Tetapi, berhari hari setelah Itu
Baru kusadari hidupku hilang
Panutanku menghilang
Sahabat ku menghilang
Guruku, Penjagaku, Pahlawanku,
Menghilang
Ayahku menghilang.

Sekarang,
3 tahun setelah kau pergi, pa
Aku bahagia
Putrimu kembali bahagia
Diantara kebahagiaan itu
Kutahu ada satu yang kurang
Tapi, biarlah itu berlalu
Ku tak mau membangunkan kenangan lama
Walau kutahu kenangan itu selalu terjaga dalam memori ku

Tiba-tiba
Bangkitlah rasa takutku
Yang amat mendalam
Bukan kematian
Tidak, aku tidak takut akan kematian
Kutahu cepat atau lambat dia akan segera mendatangiku
Tapi, yang kutakutkan adalah
Aku akan melupakanmu
Ku takut aku takkan menghiraukan memori bersamamu lagi
Bahwa kau pernah ada di dunia ini
Tapi tentu takkan kubiarkan hal itu terjadi

Sekarang, memori tinggal memori
Saat kau olahraga lari sekeliling rumah
saat kau mengajariku tentang bagaimana manusia bisa terlahir
Saat kau membelikanku plastisin untuk prakarya, dan aku tidak menunjukkan tangisku didepanmu karena plastisinnya kurang
Saat kita menaiki tangga bersama, dan kucemaskan keadaan jantungmu
Saat kau menggendongku di pundak, berenang bersama, mencubit pipiku, bermain piano dan gitar

Senyummu, tawamu, lambaianmu, larimu, punggungmu, tatapan matamu, tidurmu, gaya berbicaramu, cara makanmu, seluruh gerak gerikmu, semuanya, SEMUANYA!!!!

Kurindukan selalu
Telah tertanam semua dalam memori panjangku
Takkan terlupa

Rasa cinta dan sayangku padamu rasanya tak perlu kusampaikan lagi
Kau sudah tahu itu
Ucapan selamat tinggal sudah berulangkali kuucapkan, dulu
Sekarang, aku hanya menunggu
Terus menunggu
Sampai saat nya Yang Maha Kuasa memanggilku
Menarikku ke alam mu
Agar kubisa bertemu denganmu lagi
Suatu saat nanti
Wahai, Papa ku tercinta <3



tulisan ini ku dedikasikan untuk papa ku, Alm.
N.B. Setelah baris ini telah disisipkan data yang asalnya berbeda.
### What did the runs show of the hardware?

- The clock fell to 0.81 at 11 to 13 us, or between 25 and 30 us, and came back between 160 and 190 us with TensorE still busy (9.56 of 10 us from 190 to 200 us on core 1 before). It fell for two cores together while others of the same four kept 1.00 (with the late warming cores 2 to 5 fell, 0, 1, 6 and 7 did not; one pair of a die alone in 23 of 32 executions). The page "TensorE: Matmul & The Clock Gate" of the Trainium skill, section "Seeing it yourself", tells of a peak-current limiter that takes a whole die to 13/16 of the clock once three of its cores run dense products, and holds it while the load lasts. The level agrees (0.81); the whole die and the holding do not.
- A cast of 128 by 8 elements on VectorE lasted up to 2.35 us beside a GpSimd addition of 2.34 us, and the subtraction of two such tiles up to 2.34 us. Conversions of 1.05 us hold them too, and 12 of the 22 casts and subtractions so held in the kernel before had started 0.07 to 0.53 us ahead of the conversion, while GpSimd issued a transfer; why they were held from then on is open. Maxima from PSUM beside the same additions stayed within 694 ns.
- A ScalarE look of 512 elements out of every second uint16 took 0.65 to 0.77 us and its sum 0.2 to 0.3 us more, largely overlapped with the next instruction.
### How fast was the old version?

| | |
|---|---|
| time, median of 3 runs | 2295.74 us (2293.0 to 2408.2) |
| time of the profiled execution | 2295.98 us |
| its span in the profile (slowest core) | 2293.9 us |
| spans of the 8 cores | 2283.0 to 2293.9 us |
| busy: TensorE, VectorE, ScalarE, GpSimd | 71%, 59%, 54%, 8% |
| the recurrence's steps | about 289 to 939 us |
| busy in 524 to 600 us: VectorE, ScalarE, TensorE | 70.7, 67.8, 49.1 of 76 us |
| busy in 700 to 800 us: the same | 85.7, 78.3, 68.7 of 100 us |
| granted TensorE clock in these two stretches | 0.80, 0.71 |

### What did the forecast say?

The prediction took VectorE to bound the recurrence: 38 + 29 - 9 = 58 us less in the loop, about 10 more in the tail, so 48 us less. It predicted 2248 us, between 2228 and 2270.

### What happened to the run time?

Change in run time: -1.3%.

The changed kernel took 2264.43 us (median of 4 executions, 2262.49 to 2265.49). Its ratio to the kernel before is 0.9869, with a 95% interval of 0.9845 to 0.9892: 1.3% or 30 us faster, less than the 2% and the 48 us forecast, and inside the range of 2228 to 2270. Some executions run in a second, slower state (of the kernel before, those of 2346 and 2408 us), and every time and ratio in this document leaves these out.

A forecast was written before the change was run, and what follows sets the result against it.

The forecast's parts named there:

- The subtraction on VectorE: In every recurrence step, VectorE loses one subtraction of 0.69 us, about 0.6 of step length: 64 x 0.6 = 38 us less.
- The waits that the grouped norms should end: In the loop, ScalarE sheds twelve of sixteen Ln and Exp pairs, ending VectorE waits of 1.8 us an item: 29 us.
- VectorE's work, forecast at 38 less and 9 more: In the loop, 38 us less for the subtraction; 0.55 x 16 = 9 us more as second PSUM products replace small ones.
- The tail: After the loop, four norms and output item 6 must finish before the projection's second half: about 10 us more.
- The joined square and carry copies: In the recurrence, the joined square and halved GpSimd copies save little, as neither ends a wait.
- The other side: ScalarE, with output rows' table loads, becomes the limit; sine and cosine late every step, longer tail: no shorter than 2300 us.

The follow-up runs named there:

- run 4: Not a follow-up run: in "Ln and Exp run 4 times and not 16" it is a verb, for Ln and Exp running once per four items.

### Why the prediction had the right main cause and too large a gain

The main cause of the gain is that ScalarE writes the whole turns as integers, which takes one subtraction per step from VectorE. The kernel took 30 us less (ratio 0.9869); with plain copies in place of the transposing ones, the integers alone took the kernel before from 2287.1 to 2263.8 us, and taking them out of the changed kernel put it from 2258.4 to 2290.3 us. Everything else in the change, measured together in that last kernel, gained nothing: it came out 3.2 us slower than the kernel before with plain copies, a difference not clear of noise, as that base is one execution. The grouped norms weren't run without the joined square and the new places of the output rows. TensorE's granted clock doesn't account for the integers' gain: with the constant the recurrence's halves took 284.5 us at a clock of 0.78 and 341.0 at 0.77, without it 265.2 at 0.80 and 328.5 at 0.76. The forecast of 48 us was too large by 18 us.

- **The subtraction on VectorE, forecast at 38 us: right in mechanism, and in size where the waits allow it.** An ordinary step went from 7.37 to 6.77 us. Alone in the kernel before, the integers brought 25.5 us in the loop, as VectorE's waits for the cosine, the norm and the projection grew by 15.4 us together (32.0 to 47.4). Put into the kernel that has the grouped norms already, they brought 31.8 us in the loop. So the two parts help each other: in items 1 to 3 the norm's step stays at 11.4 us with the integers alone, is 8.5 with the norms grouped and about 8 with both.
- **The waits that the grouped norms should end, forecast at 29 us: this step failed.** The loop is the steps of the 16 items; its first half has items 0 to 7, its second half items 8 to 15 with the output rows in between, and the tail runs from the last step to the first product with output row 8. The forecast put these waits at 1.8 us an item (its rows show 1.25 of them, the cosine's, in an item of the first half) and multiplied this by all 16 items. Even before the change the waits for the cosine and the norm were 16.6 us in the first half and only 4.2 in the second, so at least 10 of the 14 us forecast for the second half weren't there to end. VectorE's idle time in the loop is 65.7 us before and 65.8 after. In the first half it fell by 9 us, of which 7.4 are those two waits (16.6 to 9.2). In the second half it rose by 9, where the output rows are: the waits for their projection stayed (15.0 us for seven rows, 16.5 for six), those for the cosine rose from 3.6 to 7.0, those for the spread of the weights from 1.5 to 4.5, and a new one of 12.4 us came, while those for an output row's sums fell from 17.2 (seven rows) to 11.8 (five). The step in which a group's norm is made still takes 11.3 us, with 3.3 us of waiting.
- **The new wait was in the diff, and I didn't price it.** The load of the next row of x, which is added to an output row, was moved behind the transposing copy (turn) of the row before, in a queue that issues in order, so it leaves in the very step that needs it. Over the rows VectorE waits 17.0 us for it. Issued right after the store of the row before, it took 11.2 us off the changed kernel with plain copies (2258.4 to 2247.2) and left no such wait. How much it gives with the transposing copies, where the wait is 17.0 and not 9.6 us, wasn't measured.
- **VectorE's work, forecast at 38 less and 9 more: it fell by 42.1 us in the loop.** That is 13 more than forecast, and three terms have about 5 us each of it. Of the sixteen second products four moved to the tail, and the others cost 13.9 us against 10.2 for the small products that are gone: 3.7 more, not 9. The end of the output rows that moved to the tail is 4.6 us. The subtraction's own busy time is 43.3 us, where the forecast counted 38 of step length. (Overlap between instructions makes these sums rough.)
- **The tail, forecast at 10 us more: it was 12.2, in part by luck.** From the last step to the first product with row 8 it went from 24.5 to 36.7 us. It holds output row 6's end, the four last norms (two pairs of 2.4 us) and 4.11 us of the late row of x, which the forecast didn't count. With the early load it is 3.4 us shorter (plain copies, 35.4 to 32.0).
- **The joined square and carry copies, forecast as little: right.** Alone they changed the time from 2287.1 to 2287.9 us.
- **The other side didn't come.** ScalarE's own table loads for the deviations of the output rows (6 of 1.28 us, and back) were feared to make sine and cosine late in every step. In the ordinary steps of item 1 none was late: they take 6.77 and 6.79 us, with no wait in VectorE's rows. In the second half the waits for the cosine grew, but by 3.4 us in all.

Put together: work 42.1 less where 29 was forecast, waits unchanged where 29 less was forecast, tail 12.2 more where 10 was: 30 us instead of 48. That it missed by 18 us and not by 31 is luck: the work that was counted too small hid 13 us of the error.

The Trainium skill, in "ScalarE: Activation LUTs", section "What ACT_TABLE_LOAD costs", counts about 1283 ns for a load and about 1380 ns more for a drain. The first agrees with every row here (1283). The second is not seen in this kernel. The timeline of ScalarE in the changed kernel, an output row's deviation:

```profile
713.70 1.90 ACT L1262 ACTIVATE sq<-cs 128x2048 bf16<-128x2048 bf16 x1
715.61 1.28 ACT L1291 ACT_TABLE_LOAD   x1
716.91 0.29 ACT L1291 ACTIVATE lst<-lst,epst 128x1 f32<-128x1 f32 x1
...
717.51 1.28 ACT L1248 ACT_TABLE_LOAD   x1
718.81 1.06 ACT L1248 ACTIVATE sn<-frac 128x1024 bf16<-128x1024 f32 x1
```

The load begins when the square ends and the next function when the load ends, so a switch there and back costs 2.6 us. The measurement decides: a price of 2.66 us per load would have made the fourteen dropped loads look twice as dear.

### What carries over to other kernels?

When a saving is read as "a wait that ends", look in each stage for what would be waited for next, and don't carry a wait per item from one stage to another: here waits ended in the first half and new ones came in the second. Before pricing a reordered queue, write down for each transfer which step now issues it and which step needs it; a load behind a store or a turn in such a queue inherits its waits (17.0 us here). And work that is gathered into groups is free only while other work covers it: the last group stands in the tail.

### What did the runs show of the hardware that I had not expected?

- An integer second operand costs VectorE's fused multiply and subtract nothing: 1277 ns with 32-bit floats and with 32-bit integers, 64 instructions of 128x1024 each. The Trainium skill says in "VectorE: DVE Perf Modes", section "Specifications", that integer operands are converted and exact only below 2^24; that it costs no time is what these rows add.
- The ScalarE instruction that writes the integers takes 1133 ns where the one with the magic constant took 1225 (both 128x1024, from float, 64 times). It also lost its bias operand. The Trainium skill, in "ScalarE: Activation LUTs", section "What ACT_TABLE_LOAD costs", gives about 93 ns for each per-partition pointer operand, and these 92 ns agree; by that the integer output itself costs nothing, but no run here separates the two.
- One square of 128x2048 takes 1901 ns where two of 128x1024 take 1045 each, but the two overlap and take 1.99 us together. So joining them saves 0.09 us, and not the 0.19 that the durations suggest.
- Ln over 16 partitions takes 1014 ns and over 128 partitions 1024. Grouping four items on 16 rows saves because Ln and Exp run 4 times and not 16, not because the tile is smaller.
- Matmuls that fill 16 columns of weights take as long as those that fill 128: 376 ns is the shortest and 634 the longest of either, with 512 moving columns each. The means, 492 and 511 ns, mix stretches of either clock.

Yunizar Alie
Semoga kiranya kau dapat membaca tulisan ini.
Somewhere, Somehow..................

This entry was posted on Senin, 30 Agustus 2010 and is filed under . You can follow any responses to this entry through the RSS 2.0. You can leave a response.

2 Responses to “Saat Kau Pergi, Wahai Papa”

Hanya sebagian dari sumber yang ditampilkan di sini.